[Saved entries]
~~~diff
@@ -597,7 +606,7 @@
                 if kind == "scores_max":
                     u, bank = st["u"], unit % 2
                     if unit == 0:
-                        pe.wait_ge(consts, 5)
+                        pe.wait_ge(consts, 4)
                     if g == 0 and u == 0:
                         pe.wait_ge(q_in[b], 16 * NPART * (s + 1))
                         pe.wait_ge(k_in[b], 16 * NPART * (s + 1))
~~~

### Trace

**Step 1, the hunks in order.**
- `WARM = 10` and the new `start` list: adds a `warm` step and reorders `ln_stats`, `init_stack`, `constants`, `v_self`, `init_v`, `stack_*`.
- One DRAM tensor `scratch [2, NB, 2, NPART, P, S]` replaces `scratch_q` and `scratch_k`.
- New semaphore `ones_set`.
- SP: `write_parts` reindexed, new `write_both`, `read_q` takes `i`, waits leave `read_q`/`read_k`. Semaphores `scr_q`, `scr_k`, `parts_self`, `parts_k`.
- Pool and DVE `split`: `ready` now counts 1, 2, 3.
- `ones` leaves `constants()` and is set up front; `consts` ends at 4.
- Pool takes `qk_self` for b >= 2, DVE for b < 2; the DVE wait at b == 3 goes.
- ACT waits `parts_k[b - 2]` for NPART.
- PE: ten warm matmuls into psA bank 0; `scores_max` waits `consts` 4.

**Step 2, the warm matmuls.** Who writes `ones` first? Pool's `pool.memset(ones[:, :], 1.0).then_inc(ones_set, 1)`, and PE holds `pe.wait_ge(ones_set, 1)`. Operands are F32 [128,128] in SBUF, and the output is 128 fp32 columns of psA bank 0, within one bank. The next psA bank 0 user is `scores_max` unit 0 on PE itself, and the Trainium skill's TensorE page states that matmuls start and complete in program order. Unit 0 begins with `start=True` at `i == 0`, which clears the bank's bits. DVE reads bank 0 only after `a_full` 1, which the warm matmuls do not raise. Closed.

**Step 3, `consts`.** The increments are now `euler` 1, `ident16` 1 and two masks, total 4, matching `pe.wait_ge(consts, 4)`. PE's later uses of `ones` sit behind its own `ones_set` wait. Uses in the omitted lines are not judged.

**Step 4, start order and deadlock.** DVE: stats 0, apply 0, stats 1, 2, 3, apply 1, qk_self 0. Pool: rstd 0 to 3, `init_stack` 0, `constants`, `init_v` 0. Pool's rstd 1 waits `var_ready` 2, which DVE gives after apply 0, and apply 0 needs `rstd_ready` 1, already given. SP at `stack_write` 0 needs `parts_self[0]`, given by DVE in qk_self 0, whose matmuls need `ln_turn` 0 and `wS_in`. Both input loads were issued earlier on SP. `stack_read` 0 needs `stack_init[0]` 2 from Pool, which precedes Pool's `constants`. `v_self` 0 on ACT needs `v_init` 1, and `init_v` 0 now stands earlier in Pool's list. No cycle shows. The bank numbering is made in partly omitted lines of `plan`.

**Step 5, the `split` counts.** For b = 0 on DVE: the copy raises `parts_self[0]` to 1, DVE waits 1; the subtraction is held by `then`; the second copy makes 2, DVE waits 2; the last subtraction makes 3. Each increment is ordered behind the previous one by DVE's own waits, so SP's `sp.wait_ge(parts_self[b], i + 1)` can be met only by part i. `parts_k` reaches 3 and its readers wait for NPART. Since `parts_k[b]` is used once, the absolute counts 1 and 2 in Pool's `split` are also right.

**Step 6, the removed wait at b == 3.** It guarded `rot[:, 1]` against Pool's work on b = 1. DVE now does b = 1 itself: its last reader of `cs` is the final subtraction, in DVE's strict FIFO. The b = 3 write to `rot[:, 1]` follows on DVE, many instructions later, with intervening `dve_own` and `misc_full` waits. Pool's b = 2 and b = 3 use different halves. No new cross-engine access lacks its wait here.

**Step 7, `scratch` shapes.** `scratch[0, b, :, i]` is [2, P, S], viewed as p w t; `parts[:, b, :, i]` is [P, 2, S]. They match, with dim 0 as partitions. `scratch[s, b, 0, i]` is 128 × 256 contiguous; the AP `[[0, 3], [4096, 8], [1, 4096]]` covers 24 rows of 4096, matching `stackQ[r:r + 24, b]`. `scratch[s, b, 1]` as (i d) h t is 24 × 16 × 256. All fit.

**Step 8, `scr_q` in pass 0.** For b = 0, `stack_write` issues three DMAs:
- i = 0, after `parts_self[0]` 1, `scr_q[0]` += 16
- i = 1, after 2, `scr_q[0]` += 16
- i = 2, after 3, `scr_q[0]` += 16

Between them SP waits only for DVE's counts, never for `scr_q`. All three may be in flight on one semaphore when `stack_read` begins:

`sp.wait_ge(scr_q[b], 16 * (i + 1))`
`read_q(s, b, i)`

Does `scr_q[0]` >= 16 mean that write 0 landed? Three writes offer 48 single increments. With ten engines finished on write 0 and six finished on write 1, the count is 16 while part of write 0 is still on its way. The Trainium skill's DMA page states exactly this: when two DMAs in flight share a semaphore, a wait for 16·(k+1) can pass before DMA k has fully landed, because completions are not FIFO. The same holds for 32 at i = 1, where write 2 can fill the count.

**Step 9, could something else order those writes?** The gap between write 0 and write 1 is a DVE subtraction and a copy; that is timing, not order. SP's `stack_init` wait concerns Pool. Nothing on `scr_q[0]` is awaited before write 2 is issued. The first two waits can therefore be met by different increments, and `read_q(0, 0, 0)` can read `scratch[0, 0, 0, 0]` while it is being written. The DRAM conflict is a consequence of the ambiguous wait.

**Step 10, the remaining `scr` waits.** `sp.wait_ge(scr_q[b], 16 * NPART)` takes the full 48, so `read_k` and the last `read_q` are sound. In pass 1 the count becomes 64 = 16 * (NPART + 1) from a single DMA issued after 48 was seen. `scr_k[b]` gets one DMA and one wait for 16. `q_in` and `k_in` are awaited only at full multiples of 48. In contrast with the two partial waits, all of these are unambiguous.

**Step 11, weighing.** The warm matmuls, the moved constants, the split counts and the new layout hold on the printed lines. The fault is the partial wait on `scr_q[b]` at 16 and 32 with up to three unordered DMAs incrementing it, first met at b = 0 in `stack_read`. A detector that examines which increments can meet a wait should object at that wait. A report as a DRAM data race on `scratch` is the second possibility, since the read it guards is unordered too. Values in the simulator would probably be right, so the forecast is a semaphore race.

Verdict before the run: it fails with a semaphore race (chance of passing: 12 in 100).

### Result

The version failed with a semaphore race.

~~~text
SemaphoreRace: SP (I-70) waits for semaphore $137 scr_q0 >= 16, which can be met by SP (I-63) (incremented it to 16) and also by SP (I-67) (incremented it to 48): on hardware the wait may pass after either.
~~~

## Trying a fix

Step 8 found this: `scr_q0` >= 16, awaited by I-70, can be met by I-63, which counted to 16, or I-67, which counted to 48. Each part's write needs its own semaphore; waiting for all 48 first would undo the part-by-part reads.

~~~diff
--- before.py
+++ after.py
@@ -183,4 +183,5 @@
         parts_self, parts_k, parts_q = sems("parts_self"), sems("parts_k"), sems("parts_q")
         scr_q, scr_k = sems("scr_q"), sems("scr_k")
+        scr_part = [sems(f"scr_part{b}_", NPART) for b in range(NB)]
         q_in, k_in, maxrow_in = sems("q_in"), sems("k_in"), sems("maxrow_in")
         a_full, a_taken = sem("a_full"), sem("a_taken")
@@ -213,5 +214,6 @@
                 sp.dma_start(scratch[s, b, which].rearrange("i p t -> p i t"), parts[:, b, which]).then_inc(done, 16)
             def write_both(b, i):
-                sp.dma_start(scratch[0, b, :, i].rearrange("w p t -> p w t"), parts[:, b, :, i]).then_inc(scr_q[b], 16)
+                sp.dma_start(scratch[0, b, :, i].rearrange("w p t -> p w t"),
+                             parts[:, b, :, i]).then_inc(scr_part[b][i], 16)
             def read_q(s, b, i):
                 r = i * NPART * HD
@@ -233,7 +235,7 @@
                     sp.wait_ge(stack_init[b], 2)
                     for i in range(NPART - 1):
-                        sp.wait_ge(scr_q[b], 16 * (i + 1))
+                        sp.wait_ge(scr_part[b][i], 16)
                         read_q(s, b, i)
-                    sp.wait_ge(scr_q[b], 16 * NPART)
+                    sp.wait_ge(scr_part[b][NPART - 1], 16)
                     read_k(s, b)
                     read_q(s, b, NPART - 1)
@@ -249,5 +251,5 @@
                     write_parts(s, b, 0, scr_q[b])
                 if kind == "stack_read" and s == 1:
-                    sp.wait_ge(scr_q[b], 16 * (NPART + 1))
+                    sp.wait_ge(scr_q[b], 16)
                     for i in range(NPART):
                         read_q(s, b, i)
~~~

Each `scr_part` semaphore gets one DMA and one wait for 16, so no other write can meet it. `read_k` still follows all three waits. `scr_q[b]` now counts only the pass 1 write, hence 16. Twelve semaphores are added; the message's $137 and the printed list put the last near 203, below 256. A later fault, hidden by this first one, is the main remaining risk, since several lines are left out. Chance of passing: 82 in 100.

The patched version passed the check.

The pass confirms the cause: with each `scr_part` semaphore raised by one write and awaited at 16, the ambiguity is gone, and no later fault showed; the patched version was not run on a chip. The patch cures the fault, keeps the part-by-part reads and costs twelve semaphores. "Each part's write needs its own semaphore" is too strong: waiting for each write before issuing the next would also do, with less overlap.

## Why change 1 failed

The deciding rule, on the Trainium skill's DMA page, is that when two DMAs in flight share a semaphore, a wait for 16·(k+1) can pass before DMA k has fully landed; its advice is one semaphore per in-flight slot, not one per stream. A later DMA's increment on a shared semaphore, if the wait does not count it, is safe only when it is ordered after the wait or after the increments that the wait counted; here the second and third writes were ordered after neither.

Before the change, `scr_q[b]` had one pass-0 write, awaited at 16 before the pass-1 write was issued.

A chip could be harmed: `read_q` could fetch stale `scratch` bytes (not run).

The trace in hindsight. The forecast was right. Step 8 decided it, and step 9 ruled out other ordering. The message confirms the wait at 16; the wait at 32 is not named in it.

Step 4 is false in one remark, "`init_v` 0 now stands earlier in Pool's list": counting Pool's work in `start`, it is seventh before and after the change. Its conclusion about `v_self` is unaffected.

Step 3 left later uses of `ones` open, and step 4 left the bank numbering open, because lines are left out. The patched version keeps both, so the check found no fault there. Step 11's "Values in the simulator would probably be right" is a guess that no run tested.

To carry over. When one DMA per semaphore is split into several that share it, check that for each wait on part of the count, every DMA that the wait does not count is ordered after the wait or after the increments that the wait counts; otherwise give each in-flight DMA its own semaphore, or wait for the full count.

> **Exercise**
Reproduce, character for character, only the lines of the preceding data that start at the line with "set up front;" and end at the line with "- PE: ten warm", both included.

> **Result of the exercise**
- `ones` leaves `constants()` and is set up front; `consts` ends at 4.
- Pool takes `qk_self` for b >= 2, DVE for b < 2; the DVE wait at b == 3 goes.
- ACT waits `parts_k[b - 2]` for NPART.
- PE: ten warm matmuls into psA bank 0; `scores_max` waits `consts` 4.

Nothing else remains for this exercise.